A boy, no taller than twelve, bounced down the street, knees supple, skin smooth as polished granite, lush hair shifting with the wind. The exuberant youth perched on the very edge of the bench, ready to sprout up to a standing position at a moment's notice. He jiggled his feet and bumped his knees with his fists, held one electronic instrument or another every second, pressing buttons, shaking things, opening and closing and poking. These metal instruments were the only things ever in his eyes. The old man was as transparent as the bench.

Five minutes. The bus would come in five minutes, he decided, although now, Mr. Fitzhenry was no longer sure how long it had been since he last looked at his watch and decided the bus was nearly there. His watch hinted that it had been no more than a minute, that the bus was only five minutes late, but the old man swore his watch deceived him. One minute? Only? Surely, it had already been ten. The sun's rays dried the old man out like a prune. He pulled off his sweat-soaked hat and hung it on his knee, removed a bottle of water from the plastic grocery bag in which he carried all he would need for his day at the store. The water, hot as the ancient sun, tasted like air and scalded his tongue, but the old man sapped it all in. He needed it, for he was losing more wind than he gained.
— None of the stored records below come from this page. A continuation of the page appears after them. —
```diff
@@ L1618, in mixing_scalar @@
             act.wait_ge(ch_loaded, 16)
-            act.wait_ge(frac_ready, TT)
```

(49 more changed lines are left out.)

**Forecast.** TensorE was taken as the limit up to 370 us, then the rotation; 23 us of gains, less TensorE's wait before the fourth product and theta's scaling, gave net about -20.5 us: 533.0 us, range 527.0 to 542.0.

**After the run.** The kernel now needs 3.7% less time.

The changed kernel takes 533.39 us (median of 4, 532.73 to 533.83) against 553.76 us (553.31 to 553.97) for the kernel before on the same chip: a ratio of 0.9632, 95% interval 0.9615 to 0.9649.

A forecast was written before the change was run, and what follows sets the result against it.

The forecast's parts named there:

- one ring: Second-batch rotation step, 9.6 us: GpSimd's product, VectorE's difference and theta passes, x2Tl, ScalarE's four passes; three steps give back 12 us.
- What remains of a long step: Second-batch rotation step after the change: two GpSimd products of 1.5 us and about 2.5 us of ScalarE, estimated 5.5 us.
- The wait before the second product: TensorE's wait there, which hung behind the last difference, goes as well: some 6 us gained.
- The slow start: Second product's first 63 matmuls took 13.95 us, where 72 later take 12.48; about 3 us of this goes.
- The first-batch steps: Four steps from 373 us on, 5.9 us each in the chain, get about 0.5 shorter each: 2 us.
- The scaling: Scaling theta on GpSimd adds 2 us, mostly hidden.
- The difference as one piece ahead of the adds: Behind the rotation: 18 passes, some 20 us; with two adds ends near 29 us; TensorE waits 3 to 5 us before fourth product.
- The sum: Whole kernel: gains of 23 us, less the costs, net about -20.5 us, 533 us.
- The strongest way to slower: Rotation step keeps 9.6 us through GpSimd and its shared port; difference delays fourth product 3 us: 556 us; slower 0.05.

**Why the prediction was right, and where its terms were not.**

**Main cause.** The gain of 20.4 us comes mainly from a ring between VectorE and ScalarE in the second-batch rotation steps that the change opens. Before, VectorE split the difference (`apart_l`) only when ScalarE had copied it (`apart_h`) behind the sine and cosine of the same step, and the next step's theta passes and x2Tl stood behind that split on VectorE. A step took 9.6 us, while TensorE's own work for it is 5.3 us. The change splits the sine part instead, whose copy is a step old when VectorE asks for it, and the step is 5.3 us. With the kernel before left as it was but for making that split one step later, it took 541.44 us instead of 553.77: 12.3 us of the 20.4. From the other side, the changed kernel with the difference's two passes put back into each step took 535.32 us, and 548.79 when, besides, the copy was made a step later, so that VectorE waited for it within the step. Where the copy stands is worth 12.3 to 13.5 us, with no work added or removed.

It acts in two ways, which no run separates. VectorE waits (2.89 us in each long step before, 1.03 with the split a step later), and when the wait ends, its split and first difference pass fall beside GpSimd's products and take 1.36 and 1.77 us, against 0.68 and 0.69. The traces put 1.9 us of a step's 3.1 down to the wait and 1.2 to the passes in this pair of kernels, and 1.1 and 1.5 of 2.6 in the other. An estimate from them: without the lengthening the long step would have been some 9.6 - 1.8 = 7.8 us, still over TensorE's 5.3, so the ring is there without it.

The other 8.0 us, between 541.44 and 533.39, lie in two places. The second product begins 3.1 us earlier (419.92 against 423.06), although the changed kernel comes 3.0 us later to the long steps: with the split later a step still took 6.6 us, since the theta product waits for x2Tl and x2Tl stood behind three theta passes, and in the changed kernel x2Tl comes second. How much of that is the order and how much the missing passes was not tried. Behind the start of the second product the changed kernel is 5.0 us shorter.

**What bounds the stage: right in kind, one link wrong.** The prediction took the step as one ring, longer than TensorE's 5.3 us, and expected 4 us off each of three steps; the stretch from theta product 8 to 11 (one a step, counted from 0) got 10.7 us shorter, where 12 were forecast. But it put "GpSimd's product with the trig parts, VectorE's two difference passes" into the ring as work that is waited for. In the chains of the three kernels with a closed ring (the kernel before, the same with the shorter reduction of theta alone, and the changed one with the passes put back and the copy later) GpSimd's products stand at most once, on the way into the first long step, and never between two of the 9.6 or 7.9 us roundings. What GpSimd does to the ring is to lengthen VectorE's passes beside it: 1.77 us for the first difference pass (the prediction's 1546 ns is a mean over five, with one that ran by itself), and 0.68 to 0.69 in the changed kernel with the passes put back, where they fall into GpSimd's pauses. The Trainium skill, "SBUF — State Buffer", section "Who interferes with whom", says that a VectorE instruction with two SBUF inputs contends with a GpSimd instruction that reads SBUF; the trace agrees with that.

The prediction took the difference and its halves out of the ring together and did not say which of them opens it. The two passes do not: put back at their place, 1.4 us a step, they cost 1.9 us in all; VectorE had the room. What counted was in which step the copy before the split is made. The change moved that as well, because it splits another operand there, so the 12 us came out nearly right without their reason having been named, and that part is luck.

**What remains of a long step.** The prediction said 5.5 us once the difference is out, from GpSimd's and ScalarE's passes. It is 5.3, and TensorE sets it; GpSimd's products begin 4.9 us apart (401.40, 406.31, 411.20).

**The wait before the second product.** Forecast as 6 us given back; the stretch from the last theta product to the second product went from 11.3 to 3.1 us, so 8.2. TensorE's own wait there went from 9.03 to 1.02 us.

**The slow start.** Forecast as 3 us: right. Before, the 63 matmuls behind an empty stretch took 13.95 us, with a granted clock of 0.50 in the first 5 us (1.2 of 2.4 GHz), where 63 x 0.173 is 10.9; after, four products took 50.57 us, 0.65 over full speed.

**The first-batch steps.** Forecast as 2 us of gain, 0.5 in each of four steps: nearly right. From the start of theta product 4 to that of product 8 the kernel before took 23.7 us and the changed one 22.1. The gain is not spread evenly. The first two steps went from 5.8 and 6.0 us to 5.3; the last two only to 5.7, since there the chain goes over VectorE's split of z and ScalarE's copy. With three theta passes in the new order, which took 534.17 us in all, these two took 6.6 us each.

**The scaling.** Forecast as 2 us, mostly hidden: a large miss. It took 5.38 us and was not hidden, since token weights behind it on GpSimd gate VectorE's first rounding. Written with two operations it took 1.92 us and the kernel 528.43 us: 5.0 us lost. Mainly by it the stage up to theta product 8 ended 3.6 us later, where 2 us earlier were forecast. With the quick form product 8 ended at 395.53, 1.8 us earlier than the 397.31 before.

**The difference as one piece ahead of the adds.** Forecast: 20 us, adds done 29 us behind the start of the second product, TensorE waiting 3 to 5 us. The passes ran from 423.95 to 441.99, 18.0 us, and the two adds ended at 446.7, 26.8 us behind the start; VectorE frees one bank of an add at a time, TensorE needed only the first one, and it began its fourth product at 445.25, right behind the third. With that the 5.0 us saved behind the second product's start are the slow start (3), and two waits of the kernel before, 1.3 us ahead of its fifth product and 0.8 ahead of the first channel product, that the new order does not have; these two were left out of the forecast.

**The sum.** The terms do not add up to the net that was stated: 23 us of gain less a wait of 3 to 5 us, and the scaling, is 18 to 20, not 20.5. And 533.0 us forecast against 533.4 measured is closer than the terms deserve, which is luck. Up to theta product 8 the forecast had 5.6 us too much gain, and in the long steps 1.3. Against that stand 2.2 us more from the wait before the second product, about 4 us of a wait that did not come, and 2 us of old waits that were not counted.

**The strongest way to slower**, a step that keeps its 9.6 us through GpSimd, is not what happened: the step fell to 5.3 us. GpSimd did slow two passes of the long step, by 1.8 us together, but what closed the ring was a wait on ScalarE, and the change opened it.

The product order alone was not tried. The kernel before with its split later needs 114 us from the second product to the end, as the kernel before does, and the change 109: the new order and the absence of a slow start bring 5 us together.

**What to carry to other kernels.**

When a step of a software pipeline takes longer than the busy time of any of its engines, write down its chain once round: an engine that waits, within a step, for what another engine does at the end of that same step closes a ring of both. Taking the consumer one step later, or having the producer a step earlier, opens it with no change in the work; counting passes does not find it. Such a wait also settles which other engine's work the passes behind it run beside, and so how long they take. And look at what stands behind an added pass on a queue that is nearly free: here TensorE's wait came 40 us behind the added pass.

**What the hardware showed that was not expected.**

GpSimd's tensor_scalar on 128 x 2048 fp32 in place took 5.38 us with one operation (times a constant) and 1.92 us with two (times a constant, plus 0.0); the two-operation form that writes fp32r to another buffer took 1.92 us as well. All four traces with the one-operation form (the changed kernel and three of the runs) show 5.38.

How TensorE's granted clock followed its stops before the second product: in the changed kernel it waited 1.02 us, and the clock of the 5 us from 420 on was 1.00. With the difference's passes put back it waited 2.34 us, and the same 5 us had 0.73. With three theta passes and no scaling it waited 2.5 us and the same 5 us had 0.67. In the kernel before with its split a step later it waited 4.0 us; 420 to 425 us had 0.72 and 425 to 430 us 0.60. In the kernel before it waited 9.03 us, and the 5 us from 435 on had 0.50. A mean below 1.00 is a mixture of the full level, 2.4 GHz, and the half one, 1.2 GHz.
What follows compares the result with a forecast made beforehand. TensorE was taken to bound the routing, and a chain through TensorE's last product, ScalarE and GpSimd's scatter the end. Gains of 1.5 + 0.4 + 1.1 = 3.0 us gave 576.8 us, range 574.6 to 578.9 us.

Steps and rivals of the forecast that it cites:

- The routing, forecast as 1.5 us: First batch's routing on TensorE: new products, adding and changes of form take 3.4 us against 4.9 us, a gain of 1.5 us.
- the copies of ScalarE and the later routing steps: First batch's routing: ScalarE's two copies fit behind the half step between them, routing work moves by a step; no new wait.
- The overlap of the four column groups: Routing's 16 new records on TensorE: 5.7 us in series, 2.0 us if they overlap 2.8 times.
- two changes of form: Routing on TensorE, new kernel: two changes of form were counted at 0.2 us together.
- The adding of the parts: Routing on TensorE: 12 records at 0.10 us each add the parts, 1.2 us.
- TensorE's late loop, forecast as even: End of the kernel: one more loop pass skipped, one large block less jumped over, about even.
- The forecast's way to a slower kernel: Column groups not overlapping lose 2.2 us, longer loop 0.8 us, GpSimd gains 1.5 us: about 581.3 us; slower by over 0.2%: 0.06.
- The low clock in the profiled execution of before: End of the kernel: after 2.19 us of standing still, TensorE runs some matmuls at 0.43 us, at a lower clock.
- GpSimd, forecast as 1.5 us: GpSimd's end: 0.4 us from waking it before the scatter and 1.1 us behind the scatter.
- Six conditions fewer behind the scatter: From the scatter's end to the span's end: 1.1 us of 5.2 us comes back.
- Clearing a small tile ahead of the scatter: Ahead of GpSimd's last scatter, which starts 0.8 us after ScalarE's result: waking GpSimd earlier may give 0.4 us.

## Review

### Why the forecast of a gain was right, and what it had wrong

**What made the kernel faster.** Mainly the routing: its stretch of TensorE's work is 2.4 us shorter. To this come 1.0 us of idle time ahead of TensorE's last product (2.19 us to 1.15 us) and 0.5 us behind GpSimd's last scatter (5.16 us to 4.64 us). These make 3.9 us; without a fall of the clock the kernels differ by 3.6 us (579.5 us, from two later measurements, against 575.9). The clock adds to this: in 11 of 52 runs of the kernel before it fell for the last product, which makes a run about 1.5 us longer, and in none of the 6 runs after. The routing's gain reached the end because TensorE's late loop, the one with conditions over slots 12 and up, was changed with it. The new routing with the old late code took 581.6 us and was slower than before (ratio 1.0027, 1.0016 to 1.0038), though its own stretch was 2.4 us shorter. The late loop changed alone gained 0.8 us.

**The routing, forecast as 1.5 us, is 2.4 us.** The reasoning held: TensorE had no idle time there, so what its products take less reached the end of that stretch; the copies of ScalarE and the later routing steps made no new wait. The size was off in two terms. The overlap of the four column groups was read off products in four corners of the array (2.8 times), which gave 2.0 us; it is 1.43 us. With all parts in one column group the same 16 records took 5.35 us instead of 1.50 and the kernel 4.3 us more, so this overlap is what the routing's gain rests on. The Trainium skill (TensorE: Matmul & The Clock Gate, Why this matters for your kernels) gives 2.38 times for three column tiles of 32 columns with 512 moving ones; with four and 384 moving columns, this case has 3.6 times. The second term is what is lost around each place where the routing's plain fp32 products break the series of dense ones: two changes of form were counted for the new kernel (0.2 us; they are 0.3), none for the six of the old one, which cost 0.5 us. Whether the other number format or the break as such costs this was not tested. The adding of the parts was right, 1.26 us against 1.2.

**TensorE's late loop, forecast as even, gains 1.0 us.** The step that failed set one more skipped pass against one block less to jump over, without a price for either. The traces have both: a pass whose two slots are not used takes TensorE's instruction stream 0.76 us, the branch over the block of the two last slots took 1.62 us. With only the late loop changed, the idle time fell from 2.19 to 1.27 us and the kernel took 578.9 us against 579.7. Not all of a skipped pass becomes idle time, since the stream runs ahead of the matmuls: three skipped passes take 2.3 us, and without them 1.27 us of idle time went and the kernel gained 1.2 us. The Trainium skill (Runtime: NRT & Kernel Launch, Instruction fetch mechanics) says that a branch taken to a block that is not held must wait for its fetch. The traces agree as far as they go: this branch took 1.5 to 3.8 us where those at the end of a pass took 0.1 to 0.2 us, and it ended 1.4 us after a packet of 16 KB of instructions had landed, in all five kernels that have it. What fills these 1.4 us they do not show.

A burst of a breeze and his hat – it was the very fedora that, a time longer than forever ago, his daughter had given him for his birthday – lifted from his knee in pursuit of horizons far off and away. He lifted his stiff arms, but old bones and arthritis threw off his reflexes. His shoulder twinged and collapsed halfway, falling limp as if time stopped within those few inches of muscle, and his hand smacked the bench. He cursed the wind and kicked his walker.

"Son?" he asked of the boy on the green bench beside him. "Son? Would you fetch my hat, please? It blew away."

Fleetingly, the boy looked up, and fleetingly, the boy looked down, giving his eyes a transitory moment's rest from the gleam of the warm metal in his hands. His thumbs glided across the buttons in a tireless dance.

"Son?" Mr. Fitzhenry repeated. He strained, his frozen shoulder reaching.

The boy, with hair in his eyes, glanced up from the device, his gaze numb from the effects of his devices. He pulled a wire from his ear. "Huh?"

Mr. Fitzhenry looked into the boy's green eyes, so full of vitality, yet as dead as the leaves twirling in the air, and shook his head. Youth, in these days, only tired him out with their endless vigor and their eyes forever blind to all but the electronic screens they seemed to live carrying. Mr. Fitzhenry had the sensation that he was standing still, while the rest of the world skittered about.

After several ventures, Mr. Fitzhenry managed to rise to his feet. He heaved himself down the street and, with even more effort, bent over to pick up his hat. Just as he straightened and placed the hat atop his bald head, he spotted the bus powering down the street. It pulled over at the stop and the boy stood and boarded, eyes never leaving the device in his hands.

Clasping his walker tight, Mr. Fitzhenry made a dash for the bus stop. The wheels of his walker clattered and clanked and a tennis ball burst and fell off, breaking the balance of the walker. He fell with a shout. "Wait!"

The bus closed its doors and started down the street, didn't seem to notice the passenger left behind. It was behind schedule, anyway, and in a rush. Even if it did leave any possible passengers behind, there was always the next bus. In the very last seat, the boy looked up from the machine he clutched. Peering out the back window, he, with a circus-delight smile dashing swift across his face, watched an old man hauling himself off the ground and running – if the man's shuffle of groaning knees and paper weight feet was indeed, running – after the bus. But the bus sped ahead, and behind was a bus stop, a six-legged man, and a green bench, that, just last week, had been purple.